CH 14 Abnormal Wound Healing and Chronic wound Flashcards
What results when the sequence of events that leads to normal wound closure and healing does not occur?
Chronic wound
What occurs in abnormal wound healing Inflammation (Phase I)?
- Inadequate blood flow and oxygen supply to support cellular life and activity
- Cells may not initiate repair sequence
- Debris and bacteria builds up
- Pathogens spread more rapidly
- Bioburden is greater than 10 organisms/g of tissue
What are the clinical signs for abnormal wound healing Inflammation Phase I
- Increase in amount of drainage
- Change in color or odor
- Lingering smell
- Eschar/necrosis from ischemic conditions
- Periowound maceration
- Chronic inflammation
- Tunneling
- Undermining
- Infection (if host’s immune system is unable to resist impact of bacterial load)
What occurs in abnormal wound healing Proliferation Phase II?
- Skin integrity is poor with delayed collagen synthesis
- Not enough myofibroblasts to initiate wound contraction due to delayed angiogenesis
- Need for oxygen and nutrients are high; without them, available cells are unable to reproduce rapidly (delayed epithelialization)
What are the clinical signs in abnormal wound healing Proliferation Phase II?
- Keratinocytes do not migrate because wound bed isn’t moist, healthy, clean, and granulating
- Epithelial cells build up at wound edge and migrate over edge due to unready wound bed to migrate to
- Granulation tissue is absent, pale, or delayed
- New tissue breaks down, bleeds easily, weak
- Tunneling, eschar, and periwound maceration are evident
- Necrosis delays angiogenesis
- Changes in drainage color, amount, odor, lingering smell signaling return to inflammation stage
What occurs during abnormal healing Maturation/Remodeling Phase III?

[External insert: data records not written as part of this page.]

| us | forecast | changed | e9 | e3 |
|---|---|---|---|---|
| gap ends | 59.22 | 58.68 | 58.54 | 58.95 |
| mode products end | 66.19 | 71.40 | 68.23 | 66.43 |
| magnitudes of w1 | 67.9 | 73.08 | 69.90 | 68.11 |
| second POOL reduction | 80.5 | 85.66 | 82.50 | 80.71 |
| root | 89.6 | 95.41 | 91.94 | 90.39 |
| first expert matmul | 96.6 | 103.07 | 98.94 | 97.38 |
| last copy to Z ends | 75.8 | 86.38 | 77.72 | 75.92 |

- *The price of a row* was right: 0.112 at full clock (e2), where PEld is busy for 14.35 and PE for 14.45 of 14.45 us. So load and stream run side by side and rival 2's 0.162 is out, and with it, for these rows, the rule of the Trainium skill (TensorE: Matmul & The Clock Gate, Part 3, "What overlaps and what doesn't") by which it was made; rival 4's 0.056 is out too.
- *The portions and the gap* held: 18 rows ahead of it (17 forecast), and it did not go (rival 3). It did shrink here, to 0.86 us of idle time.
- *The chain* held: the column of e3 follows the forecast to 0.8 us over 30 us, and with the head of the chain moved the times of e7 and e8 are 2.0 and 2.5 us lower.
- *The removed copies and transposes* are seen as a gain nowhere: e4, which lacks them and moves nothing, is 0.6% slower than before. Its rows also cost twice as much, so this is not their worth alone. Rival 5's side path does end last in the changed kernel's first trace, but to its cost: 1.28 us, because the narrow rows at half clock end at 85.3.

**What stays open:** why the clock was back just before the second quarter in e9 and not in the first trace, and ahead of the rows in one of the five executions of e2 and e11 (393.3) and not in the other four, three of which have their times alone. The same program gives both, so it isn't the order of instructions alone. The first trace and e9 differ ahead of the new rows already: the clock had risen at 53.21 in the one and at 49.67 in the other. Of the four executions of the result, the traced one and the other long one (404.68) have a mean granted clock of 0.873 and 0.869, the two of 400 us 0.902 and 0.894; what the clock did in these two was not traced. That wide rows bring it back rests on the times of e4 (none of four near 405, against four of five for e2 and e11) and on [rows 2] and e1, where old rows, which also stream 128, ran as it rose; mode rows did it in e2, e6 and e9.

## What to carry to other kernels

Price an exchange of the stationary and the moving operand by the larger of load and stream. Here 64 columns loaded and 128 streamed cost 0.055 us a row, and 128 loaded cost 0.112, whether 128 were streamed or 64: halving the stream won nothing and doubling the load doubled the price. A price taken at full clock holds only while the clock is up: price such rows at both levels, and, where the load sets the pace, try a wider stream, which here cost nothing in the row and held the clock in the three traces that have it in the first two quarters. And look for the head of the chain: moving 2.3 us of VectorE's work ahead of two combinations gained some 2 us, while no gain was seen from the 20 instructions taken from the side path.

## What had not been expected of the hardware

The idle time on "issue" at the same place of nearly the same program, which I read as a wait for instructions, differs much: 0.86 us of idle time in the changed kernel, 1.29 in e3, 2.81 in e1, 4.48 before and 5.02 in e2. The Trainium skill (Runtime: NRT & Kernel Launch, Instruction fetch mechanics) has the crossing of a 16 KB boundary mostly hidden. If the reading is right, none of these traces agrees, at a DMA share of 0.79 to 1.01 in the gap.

-If synthesis and lysis of collagen is out of balance, weakened tissue will break down easily or hypertrophic scarring will build up too rapidly
What are the clinical signs for abnormal healing Maturation/Remodeling Phase III?
- Newly formed skin breaks down with little provocation
- Scar tissue may build up within outline of original wound (hypertrophic) or beyond margins of original wound (keloid)

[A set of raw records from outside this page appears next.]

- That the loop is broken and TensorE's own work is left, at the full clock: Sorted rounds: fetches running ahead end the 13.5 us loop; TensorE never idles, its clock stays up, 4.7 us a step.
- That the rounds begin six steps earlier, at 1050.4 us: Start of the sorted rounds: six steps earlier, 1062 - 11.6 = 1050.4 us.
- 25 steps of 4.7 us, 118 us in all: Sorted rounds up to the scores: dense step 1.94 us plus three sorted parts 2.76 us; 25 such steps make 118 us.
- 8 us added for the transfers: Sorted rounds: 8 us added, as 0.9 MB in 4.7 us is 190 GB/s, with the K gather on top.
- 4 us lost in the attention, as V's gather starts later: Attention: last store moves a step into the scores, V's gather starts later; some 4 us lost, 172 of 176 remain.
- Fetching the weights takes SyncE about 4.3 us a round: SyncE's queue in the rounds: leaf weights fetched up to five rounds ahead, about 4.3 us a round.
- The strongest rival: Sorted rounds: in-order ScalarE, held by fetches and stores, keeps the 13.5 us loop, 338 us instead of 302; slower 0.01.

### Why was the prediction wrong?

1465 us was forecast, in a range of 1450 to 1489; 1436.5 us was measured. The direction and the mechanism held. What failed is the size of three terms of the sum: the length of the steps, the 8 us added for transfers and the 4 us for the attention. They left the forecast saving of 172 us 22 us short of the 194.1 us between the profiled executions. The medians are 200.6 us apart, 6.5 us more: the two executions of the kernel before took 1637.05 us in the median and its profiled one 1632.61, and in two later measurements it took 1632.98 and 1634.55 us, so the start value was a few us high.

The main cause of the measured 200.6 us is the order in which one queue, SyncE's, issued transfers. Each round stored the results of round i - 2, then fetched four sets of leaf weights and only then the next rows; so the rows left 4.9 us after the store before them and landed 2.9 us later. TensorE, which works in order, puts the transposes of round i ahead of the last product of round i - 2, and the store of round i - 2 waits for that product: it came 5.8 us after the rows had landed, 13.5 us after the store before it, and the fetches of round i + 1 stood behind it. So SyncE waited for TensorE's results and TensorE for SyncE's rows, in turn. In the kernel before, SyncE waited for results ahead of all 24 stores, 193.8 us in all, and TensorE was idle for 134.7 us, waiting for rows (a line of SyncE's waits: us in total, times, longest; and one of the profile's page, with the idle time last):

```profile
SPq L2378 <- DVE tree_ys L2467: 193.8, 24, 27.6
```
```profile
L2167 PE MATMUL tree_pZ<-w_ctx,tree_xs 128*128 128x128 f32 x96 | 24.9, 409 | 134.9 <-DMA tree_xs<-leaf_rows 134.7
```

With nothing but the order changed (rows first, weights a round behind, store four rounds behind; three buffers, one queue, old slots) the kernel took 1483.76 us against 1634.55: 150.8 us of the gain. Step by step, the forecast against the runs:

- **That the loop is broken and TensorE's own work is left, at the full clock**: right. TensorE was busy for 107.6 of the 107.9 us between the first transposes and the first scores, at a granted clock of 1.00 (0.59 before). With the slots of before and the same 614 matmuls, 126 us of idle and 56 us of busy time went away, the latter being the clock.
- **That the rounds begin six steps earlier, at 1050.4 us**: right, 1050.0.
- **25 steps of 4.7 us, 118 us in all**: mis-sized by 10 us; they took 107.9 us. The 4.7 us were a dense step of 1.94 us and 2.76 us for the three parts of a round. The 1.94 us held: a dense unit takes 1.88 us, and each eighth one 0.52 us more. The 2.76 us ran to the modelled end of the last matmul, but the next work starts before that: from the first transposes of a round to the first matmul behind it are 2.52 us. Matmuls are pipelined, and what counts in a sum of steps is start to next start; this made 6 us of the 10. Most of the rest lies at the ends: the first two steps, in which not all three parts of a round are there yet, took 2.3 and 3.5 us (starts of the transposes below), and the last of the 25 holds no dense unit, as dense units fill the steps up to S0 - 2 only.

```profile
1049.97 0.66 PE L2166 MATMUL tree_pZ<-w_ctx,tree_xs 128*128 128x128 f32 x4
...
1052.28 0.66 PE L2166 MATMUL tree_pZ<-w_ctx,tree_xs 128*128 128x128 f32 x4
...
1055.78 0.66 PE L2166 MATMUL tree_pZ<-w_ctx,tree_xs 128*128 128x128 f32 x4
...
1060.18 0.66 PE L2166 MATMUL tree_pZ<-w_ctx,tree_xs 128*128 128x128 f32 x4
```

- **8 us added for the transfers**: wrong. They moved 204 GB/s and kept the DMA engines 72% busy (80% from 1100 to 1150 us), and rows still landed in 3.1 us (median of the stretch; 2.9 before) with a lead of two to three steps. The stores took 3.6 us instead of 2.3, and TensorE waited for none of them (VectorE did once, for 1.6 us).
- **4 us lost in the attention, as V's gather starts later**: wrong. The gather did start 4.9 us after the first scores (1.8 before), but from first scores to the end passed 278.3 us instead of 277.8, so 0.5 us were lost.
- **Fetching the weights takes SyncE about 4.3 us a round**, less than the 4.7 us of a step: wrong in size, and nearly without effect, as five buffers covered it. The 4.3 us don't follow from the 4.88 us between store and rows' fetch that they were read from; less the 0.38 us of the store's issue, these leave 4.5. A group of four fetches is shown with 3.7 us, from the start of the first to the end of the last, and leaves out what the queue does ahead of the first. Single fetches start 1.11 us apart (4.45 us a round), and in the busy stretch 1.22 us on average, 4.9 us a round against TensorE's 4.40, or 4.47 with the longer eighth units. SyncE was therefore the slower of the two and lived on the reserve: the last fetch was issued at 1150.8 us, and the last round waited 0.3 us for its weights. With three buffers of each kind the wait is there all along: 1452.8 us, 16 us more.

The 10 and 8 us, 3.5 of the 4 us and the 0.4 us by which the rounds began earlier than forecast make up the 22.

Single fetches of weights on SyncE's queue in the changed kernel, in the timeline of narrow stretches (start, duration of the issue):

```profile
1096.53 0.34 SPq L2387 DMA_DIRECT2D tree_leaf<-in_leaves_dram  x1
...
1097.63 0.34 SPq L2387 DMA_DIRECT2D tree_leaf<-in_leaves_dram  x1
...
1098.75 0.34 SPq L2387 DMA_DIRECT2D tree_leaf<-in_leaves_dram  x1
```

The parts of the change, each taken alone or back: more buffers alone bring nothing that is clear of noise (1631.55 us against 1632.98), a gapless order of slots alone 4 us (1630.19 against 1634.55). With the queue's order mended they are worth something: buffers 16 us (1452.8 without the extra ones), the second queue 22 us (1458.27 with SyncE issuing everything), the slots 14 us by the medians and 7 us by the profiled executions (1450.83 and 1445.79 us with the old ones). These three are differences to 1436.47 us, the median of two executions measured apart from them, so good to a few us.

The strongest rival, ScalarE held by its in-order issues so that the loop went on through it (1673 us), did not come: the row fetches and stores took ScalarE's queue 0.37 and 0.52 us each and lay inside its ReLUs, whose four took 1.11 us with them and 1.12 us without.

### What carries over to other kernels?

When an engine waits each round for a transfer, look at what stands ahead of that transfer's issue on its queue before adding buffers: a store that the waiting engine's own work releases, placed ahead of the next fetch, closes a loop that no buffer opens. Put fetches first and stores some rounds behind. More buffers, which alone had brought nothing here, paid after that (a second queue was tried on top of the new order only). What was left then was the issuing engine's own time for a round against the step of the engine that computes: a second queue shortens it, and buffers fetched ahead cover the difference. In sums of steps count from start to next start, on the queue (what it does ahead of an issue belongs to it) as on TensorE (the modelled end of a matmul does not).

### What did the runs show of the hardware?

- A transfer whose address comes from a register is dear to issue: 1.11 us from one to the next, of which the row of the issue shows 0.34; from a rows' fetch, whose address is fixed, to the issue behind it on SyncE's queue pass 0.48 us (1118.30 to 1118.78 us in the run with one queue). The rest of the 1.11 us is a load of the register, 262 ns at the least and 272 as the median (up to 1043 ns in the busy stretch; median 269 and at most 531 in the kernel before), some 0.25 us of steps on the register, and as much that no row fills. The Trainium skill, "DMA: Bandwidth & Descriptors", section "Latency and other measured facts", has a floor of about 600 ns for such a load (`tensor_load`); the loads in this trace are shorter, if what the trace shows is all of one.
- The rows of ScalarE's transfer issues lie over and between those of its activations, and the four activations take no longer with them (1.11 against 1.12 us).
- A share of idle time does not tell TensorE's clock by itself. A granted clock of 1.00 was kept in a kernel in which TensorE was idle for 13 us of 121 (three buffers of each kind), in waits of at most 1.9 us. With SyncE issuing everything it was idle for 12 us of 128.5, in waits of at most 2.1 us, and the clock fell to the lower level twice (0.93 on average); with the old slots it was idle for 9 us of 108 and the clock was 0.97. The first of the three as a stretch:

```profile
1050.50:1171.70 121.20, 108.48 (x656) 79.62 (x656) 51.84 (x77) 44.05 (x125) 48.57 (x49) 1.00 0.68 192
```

What is detrimental to wound closure and healing time?
Infection
What has a greater impact on wound healing than most underlying medical conditions?
Bio-burden
What is identified if the presence of bacteria or microorganisms is greater than 10^5 per gram of tissue determined by a quantitative culture?
True infection
What are the effects of infection?
- Risk of wound sepesis, osteomyelitis, gangrene
- Overall decline of body systems contributes to strain on specialized cells
- Increased rate of cell necrosis
- Decreases oxygen in wound bed
- Insufficient oxygen to support regeneration of tissue and assist in prevention of infection
- Inefficient cellular activity
- Decreased collagen metabolism
- Chemical mediators absent or dilute
- Cells absent or confused by lack of instructions from chemical mediators or presence of other cells
- When bio burden is greater that 10^5 organisms/g of tissue, epithelialization may not occur
What are the signs of potential infection?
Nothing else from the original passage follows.